I keep on studying books and articles but I strive to develop full applications in my free time. Currently, I’ve set up a small team of mad guys (like me) and we are going to create a videogame. This is a hard challenge but we want to get it.

Ok, I stop talking about me, I promise. Let’s talk about C++ and what you can do when you are at the beginning.

The first thing to do is being aware of your programming skills. If you want to have a very complete start (if you have time), I’ll recommend you “Programming from the Ground Up”. It begins with Assembly and goes on dealing with C. If you read it, you’ll get acquainted with programming from the low-level – Alas, thing forgotten by the most part of modern programmers.

To have a quick start with C++, read Accelerated C++, by Andrew Koenig and Barbara E. Moo.
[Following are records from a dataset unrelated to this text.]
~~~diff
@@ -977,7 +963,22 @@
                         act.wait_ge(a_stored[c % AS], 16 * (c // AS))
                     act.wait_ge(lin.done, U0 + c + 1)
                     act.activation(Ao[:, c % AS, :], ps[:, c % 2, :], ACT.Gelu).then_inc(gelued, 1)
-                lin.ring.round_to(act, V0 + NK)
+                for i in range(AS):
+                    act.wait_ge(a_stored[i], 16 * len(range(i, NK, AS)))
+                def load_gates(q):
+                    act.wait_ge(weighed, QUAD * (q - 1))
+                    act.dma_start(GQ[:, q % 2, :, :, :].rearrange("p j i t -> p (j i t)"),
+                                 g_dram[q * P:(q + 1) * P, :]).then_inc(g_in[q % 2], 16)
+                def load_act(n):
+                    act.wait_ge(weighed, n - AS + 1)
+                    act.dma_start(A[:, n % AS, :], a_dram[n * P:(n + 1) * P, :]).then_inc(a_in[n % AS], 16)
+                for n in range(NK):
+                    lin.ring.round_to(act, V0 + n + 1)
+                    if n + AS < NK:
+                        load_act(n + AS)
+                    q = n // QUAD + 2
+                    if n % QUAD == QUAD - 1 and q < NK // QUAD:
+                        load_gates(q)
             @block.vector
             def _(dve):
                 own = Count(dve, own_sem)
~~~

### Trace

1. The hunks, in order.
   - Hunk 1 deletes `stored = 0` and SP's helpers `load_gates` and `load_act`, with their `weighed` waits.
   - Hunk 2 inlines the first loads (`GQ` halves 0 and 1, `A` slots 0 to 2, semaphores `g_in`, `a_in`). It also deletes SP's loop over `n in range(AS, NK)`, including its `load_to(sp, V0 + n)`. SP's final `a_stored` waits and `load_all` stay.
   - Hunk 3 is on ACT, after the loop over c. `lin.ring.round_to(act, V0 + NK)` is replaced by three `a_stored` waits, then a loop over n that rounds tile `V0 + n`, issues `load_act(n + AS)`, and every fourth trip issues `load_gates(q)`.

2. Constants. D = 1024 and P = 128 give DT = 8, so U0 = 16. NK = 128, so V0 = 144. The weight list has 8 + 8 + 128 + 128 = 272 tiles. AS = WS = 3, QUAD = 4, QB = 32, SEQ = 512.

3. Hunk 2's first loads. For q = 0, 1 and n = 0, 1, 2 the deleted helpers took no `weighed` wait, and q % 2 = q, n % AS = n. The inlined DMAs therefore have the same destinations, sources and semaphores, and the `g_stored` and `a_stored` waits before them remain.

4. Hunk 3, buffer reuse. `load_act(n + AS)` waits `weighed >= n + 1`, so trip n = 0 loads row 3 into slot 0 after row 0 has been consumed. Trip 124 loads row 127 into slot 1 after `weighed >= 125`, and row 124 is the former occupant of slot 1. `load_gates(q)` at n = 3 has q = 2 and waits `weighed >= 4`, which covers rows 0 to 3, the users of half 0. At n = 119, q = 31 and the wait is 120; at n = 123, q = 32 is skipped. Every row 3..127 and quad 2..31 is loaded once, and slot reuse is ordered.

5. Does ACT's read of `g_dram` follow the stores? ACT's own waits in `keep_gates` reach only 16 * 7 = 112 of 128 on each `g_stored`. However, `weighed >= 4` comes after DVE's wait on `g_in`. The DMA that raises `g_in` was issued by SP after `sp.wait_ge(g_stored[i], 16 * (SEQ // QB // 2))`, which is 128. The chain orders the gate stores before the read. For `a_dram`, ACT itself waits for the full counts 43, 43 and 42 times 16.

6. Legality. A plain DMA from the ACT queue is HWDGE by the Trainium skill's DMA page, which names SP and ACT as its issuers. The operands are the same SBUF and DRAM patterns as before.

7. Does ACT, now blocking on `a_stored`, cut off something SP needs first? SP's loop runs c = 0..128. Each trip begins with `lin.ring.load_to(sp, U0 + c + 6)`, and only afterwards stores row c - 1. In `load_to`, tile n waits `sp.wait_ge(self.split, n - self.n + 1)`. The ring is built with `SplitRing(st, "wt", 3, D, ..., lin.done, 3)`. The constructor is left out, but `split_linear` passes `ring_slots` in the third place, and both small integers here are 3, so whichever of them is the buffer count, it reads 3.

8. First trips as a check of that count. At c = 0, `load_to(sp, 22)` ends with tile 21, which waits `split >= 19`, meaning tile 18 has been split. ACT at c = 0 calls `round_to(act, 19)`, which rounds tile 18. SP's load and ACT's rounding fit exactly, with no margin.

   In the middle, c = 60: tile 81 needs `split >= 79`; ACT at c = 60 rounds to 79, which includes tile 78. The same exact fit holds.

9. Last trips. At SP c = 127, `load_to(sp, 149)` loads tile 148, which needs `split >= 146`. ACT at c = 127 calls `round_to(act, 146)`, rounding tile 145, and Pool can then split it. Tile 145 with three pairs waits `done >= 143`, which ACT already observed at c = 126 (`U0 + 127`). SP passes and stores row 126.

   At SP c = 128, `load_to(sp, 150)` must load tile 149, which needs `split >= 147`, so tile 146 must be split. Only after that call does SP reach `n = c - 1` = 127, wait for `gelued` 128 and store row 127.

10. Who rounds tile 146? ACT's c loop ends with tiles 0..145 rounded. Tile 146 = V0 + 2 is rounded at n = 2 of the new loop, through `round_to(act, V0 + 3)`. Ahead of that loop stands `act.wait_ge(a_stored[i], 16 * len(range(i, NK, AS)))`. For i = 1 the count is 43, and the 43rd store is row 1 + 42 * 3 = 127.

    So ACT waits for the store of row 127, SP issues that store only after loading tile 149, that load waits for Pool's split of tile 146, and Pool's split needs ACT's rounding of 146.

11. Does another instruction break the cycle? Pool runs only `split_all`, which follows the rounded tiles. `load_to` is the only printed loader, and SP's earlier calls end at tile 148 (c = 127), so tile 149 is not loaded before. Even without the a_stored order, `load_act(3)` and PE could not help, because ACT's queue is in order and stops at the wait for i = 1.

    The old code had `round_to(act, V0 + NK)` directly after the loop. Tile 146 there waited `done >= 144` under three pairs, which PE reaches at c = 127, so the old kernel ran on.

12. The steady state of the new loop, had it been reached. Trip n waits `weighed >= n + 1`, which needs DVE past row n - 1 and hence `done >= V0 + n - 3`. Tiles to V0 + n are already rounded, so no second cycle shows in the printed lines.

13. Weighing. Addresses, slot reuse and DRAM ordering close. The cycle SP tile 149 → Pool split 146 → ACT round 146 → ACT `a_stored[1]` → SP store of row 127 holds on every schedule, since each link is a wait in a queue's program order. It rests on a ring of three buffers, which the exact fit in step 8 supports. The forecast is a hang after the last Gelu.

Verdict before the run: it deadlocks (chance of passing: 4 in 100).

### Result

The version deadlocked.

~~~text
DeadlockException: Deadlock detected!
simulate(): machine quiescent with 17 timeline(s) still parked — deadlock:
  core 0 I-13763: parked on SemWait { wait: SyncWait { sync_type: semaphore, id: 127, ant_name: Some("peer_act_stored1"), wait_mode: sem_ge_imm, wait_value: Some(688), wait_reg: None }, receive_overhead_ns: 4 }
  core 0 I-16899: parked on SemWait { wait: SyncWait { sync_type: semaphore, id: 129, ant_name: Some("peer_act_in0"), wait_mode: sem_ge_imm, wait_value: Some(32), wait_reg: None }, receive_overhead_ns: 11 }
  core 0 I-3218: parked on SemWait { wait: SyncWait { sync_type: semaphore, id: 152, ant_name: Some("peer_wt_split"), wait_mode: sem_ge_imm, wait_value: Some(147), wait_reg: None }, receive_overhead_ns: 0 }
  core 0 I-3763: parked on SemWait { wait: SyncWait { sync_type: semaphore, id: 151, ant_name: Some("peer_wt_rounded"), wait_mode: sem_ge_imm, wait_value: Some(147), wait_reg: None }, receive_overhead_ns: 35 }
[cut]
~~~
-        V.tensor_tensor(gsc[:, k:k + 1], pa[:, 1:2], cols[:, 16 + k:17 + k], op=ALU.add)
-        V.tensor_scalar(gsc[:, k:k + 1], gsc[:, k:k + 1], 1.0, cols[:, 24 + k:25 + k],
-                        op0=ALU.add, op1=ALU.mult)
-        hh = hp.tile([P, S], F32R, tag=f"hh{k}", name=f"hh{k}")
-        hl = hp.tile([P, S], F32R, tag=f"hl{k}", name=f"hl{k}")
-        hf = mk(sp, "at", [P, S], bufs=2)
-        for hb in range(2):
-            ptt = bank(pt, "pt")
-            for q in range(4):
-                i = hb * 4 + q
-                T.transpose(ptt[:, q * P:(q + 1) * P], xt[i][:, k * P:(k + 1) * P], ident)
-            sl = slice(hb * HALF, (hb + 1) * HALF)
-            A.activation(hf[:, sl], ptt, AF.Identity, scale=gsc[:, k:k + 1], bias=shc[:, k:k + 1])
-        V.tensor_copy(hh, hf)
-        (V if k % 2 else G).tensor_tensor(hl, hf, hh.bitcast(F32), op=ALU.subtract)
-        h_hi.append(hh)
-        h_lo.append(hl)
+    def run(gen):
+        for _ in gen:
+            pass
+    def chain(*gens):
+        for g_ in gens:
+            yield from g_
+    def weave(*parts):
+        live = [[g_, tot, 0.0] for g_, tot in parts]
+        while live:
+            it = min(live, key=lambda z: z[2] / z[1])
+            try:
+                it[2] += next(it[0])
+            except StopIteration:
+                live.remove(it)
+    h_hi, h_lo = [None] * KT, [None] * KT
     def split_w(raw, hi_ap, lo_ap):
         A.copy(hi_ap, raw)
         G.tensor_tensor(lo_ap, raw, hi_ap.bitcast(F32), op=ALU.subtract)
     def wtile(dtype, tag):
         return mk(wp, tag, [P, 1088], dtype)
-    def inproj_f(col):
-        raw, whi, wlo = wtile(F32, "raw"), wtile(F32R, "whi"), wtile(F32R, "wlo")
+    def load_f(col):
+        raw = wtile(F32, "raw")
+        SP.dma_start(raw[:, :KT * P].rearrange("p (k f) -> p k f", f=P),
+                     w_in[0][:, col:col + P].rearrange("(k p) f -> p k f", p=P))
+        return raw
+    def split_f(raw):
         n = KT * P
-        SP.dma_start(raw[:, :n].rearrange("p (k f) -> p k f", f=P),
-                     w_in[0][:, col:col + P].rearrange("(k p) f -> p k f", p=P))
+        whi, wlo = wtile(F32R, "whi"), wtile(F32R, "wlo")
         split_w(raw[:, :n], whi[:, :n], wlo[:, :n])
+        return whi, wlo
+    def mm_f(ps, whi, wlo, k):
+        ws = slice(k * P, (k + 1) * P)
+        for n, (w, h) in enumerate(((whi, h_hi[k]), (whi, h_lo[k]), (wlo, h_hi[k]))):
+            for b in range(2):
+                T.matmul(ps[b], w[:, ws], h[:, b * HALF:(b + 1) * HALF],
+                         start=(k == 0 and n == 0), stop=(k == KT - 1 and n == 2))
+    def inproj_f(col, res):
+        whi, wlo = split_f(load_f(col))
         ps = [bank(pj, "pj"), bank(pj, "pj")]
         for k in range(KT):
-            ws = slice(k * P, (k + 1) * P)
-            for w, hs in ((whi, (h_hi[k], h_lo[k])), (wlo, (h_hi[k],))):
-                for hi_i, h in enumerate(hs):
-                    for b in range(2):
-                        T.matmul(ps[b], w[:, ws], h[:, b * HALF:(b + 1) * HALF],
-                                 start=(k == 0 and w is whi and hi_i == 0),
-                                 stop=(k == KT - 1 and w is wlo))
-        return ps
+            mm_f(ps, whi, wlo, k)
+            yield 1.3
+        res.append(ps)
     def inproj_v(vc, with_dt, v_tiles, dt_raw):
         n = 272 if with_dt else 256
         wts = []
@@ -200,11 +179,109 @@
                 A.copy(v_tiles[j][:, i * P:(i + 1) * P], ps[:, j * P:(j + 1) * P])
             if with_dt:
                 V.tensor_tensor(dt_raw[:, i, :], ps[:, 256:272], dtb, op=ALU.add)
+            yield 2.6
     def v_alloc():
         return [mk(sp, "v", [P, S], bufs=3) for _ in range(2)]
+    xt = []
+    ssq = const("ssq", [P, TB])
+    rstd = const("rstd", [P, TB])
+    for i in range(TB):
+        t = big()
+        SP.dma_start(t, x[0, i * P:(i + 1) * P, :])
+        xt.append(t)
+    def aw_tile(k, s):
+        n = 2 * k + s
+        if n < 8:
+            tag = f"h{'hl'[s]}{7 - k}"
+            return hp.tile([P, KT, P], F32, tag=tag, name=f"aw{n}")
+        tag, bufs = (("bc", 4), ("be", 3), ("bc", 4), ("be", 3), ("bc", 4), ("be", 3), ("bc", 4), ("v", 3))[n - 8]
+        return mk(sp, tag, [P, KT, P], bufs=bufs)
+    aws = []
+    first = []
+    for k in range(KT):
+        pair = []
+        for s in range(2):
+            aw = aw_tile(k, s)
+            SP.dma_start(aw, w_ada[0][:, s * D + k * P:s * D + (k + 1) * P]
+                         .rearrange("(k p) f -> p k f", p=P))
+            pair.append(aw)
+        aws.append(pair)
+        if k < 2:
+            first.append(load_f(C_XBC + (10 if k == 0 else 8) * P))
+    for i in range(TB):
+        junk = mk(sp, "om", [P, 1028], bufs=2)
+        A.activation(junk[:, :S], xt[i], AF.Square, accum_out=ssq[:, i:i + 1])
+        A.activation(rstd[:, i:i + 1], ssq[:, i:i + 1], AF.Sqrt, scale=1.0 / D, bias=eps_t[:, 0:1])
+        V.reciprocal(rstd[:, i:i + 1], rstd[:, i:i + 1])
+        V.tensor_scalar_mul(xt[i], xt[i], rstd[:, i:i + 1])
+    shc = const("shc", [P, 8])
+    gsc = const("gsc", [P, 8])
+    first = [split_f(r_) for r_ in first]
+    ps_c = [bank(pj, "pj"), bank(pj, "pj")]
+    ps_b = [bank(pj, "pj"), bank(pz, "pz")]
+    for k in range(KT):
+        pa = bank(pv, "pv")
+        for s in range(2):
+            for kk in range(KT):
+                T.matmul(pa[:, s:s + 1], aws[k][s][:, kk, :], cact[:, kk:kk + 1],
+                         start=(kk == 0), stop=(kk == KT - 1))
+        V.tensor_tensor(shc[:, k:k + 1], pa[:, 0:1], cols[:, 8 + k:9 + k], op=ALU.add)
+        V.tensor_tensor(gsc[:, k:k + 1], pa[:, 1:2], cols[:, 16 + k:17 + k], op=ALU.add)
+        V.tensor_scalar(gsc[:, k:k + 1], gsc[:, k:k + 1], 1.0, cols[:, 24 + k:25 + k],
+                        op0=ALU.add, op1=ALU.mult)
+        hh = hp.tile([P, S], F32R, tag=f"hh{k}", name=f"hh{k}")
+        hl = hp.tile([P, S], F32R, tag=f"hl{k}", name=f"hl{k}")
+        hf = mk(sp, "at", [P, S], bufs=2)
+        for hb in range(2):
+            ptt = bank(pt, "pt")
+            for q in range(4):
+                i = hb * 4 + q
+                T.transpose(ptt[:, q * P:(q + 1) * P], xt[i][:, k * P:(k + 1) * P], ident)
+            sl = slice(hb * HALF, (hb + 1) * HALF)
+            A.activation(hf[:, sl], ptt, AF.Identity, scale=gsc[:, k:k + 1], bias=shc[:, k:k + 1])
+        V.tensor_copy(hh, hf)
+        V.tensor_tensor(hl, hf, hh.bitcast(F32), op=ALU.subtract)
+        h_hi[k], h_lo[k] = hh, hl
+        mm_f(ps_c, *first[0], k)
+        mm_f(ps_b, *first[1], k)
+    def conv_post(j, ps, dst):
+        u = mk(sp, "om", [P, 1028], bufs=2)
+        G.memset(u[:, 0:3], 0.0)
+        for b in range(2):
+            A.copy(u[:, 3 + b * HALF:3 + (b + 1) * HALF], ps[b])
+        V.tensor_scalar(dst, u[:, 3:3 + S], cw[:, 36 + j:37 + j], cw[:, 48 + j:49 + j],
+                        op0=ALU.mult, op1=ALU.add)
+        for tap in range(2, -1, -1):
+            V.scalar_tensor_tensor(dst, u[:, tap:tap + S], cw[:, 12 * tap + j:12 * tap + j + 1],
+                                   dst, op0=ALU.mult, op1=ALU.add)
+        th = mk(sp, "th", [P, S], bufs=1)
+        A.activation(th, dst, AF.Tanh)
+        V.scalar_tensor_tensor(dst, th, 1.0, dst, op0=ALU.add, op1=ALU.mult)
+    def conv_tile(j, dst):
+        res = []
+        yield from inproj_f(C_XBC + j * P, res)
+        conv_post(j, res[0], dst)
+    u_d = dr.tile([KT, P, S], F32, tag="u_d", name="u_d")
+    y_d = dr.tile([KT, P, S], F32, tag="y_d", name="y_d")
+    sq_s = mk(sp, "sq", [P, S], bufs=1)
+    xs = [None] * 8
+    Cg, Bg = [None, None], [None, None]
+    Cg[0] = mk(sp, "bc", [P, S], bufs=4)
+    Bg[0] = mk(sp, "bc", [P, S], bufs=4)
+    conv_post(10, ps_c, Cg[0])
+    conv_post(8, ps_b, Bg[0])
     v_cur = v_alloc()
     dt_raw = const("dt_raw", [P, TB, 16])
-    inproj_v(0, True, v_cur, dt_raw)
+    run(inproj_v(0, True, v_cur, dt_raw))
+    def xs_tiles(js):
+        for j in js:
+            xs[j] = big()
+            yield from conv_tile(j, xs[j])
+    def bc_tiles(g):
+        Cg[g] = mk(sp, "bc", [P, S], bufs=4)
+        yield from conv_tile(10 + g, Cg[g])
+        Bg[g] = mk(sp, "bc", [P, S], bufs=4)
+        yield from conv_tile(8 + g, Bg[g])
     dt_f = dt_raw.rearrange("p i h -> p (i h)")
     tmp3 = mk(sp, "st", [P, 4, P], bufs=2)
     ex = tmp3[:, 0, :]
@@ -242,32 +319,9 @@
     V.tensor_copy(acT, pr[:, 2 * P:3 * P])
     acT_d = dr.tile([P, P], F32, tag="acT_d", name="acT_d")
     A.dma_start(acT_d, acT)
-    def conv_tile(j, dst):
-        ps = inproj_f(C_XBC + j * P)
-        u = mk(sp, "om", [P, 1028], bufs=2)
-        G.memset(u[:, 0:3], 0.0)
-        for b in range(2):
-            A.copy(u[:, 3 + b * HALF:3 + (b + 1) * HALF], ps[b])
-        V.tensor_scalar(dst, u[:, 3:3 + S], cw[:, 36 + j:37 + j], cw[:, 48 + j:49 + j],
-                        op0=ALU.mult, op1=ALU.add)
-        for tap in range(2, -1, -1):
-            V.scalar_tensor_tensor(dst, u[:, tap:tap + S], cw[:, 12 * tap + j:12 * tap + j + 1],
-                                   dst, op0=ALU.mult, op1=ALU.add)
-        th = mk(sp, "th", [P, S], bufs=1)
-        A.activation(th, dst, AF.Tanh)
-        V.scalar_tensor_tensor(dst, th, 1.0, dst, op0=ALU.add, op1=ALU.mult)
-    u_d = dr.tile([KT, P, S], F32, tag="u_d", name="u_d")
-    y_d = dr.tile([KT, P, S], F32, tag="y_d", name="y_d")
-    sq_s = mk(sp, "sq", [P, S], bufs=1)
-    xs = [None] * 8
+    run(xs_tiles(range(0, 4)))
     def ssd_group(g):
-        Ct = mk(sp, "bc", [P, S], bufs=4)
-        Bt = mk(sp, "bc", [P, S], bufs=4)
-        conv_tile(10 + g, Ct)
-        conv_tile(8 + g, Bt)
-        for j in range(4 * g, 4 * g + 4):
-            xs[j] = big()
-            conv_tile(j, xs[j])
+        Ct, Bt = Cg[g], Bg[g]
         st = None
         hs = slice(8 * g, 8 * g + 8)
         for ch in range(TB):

This is one of the best introductory book about C++, covering basic concepts, STL, exceptions, OO programming, good practices, etc. It is really fast, giving you the chance to begin writing programs immediately. Reading it, you’ll be aware of the primary memory issues, operators overloading and their related troubles, inheritance, etc.

Next, you’re ready to toughen your proficiency studying Meyers’ books:

  • Effective C++
  • More Effective C++
  • Effective STL

Overall, in these books you’ll find more than 130 ways (items) to improve your programs and designs. Tips, tricks, idioms, patterns and other recipes you won’t be able to live without!

At this point, you should have an intermediate understanding of C++. Bear in mind you must get your hands dirty and write your own programs. Keep on hand the reference of the C++ Language Library (for example, this).

I think of this game like a sport team (say, a Volleyball team) trains before the beginning of the championship: during the first months, the players train their body, their mind and their skills (as you’ve read Koening’s and Meyers’ books); next they are ready to start playing some matches (as you start writing you’re own applications). During the championship the team keeps on training, but this time it should focus on its flaws or specific matches (for example, getting ready for the match against the leading team). Thus, you can keep on studying books, maybe focusing on your weaknesses and particular troubles you’re handling.

Do not forget Stroustrup‘s (the father of C++) books such as The C ++ Programming Language (the Bible of C++) and The Design and Evolution of C++. In addition to these, you can read:

  • Efficient C++: Performance Programming Techniques, by Dov Bulka and David Mayhew;
  • Josuttis’ The C++ Standard Library – A Tutorial and Reference;
  • Exceptional C++ and More Exceptional C++, by Herb Sutter;
  • Scientific and Engineering C++, by John J. Barton and Lee R. Nackman;
  • C++ Template Metaprogramming: concepts, tools, and techniques from boost and beyond, by David Abrahams and Aleksey Gurtovoy;

Keep in mind to search the Web for topics your books don’t cover. If you’re developing a new program, you should be fast and reliable and, perhaps, you don’t have time to study entire books. Never forget my advice: write your own programs! While writing a program, if you get aware that all you have done is wrong, then you’ve learned something new!